* _Task data_
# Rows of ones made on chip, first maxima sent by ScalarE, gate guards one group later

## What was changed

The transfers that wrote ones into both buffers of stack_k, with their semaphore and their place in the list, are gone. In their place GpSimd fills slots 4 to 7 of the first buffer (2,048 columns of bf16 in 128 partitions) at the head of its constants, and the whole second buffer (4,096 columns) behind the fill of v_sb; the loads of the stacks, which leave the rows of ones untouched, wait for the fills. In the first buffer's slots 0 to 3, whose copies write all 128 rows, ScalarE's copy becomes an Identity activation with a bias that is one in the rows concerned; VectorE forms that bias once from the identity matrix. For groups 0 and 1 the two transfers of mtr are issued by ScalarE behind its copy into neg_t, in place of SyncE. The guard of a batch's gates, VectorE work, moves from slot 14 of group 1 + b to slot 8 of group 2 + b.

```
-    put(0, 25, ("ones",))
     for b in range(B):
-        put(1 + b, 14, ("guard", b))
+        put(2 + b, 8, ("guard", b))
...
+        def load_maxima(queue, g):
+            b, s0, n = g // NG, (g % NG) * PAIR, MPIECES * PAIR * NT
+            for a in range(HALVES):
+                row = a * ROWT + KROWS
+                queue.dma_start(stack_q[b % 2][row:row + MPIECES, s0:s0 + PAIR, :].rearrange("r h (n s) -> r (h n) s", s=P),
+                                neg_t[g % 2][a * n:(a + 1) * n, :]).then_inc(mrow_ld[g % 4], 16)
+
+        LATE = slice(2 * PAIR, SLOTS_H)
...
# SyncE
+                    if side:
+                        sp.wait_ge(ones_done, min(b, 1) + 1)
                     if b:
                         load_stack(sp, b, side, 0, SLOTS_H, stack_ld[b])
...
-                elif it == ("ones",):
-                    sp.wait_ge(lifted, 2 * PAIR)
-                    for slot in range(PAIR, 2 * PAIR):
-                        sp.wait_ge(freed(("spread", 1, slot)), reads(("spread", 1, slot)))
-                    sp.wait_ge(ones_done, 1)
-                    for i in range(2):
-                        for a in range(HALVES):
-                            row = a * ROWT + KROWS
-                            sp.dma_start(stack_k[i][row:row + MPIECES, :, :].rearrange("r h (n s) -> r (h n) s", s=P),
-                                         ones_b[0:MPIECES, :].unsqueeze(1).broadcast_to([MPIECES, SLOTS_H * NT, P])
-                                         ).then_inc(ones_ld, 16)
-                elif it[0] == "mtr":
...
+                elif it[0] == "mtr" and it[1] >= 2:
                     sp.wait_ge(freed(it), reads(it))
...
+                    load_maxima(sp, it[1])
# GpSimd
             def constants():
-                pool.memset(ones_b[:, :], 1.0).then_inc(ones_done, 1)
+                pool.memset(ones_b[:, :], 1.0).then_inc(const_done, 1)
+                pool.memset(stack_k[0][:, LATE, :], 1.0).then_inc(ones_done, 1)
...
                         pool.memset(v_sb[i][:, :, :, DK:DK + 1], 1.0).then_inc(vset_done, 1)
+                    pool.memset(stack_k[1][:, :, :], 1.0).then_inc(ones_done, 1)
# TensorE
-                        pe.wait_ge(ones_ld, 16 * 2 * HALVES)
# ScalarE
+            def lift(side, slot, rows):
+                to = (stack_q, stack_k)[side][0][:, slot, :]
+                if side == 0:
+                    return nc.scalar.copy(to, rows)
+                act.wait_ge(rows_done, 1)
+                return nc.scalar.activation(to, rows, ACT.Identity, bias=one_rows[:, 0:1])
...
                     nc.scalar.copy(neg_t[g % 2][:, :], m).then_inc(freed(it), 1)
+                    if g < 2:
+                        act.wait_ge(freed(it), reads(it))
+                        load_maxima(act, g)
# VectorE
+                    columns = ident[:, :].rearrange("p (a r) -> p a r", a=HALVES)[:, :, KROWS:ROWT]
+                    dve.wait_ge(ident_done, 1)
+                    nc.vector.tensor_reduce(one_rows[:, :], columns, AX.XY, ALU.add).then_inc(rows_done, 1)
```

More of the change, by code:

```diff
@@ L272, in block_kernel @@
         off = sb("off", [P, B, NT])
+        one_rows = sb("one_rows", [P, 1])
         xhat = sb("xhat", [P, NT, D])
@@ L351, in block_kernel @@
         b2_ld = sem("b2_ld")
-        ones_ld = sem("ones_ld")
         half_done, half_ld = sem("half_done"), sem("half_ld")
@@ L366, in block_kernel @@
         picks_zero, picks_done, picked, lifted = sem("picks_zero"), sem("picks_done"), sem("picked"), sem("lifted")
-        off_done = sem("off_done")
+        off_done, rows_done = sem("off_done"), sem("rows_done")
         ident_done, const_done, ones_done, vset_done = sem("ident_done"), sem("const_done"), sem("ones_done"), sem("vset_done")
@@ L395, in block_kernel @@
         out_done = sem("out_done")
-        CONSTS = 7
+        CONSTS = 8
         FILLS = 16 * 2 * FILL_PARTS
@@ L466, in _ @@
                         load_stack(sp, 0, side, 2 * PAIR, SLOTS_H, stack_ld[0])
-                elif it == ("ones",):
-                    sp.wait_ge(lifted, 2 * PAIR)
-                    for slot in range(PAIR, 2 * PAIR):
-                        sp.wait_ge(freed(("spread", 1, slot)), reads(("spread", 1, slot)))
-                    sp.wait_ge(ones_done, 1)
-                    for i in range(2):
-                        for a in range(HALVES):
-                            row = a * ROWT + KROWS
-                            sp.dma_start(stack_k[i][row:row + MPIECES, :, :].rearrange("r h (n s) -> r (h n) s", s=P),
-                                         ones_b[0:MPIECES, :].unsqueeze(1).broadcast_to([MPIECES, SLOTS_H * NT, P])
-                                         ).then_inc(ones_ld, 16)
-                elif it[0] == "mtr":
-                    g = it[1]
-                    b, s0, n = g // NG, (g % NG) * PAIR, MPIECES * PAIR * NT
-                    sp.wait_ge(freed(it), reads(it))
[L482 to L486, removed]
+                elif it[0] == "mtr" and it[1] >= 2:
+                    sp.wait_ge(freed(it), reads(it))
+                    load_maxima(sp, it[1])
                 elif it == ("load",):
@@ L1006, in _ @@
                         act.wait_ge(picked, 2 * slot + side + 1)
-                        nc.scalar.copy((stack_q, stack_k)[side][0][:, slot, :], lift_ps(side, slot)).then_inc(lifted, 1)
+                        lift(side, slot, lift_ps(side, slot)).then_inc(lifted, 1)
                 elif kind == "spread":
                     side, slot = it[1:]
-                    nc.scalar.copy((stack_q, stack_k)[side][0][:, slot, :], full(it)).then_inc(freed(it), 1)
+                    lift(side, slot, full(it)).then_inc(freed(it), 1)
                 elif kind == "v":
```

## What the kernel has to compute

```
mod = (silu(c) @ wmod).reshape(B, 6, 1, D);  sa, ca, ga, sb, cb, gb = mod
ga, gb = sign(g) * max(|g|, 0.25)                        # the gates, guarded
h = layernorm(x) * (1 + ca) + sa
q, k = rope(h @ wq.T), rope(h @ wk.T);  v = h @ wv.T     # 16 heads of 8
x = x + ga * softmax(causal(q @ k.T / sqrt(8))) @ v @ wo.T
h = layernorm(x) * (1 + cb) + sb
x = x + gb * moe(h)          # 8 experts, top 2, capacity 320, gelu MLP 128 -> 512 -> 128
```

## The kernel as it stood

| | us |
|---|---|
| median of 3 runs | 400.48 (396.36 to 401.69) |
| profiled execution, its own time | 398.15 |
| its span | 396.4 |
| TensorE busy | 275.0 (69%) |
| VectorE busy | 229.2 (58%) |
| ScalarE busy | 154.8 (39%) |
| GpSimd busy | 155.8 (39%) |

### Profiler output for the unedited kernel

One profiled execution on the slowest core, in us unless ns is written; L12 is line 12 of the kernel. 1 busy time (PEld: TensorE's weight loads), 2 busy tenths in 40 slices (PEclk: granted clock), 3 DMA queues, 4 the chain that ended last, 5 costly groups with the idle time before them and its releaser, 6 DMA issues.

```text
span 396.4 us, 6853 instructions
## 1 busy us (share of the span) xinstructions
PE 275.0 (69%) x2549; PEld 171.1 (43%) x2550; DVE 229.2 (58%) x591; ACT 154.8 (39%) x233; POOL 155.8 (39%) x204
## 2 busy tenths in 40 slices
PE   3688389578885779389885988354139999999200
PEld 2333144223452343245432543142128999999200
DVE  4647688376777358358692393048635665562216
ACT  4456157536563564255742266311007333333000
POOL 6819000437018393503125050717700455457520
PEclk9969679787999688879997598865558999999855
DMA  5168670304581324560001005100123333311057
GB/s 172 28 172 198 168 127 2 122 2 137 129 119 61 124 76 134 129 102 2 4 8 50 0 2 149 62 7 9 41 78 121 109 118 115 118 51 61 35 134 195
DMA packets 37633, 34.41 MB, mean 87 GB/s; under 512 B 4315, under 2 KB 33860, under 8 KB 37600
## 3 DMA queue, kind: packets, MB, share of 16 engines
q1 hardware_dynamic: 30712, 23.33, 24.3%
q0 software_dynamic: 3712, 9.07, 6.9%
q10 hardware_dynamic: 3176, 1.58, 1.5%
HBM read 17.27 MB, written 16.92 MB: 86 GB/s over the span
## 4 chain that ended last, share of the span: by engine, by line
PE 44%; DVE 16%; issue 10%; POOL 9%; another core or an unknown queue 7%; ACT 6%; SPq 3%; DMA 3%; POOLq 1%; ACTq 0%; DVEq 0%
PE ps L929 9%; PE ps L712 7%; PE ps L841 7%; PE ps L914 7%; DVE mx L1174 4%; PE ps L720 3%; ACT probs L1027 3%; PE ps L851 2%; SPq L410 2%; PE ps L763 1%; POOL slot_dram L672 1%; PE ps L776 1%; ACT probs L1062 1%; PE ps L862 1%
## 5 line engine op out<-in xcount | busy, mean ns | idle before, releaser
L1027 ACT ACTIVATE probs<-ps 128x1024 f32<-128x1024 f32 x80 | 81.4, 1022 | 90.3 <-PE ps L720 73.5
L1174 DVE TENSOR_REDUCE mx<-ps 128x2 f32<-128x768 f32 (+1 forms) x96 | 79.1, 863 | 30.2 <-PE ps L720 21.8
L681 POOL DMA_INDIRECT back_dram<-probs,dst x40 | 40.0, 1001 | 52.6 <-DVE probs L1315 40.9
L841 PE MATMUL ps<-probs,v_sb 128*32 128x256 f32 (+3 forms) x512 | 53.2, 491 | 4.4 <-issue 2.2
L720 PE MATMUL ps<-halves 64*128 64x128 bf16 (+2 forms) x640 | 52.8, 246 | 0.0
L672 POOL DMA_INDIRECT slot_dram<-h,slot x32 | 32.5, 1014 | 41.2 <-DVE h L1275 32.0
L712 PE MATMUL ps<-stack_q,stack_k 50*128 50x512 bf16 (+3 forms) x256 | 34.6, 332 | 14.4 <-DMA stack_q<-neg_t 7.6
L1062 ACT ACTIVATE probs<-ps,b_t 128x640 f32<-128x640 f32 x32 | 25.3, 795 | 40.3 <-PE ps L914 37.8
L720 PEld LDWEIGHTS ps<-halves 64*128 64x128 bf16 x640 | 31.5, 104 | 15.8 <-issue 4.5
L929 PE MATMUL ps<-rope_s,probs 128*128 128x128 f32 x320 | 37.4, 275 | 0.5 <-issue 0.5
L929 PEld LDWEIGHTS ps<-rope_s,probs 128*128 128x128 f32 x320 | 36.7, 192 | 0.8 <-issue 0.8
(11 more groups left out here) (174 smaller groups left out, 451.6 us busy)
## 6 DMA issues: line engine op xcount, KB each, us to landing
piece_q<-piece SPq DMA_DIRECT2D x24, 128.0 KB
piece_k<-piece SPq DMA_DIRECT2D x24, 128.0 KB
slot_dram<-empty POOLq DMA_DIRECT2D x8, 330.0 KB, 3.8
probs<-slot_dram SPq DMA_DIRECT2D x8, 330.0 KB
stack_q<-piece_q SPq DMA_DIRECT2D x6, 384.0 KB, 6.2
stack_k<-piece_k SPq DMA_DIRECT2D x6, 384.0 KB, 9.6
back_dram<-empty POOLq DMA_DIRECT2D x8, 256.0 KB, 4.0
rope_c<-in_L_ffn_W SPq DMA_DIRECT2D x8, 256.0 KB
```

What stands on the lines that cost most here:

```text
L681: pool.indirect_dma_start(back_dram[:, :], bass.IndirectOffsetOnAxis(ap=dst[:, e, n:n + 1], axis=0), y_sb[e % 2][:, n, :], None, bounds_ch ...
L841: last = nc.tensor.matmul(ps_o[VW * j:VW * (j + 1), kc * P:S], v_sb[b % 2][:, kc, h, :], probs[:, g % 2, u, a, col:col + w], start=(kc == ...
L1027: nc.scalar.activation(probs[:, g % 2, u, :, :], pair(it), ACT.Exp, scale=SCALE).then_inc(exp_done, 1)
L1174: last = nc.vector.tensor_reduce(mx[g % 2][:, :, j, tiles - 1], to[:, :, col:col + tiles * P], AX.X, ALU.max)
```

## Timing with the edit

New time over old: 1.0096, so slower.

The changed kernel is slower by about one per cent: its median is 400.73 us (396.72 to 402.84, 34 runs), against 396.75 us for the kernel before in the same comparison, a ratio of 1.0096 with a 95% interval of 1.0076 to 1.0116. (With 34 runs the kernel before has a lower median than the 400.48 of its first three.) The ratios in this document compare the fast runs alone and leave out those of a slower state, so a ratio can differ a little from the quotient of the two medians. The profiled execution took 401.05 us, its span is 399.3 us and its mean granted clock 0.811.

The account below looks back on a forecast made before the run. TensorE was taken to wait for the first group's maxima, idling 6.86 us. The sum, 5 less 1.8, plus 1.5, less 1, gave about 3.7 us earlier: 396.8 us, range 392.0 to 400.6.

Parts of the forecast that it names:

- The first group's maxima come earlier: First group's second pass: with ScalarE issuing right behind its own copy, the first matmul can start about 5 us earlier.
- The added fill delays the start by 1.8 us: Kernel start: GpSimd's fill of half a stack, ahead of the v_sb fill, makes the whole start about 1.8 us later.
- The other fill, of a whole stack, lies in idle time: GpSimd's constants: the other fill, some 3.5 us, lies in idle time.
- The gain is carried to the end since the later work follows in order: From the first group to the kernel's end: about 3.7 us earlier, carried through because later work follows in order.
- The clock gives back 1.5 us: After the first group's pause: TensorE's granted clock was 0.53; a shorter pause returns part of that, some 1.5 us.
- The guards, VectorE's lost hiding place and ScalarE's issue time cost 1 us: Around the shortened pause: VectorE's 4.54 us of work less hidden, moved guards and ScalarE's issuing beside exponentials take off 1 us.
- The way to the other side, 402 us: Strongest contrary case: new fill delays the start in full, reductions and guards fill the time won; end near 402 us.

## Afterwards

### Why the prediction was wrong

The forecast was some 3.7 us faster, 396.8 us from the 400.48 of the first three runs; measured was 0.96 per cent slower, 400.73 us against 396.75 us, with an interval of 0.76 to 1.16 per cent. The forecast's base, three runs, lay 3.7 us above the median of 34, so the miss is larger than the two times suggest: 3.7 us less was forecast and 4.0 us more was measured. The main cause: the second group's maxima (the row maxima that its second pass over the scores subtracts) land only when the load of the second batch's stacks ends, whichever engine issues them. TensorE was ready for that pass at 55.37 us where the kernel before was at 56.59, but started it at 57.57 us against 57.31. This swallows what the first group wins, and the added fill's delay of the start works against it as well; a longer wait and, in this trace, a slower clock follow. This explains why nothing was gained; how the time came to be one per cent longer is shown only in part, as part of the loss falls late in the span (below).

* _Exercise goal_
Only the lines from the beginning of the material above through the line with "## What was changed" are wanted; extract them exactly.

* _Answer below_
# Rows of ones made on chip, first maxima sent by ScalarE, gate guards one group later

## What was changed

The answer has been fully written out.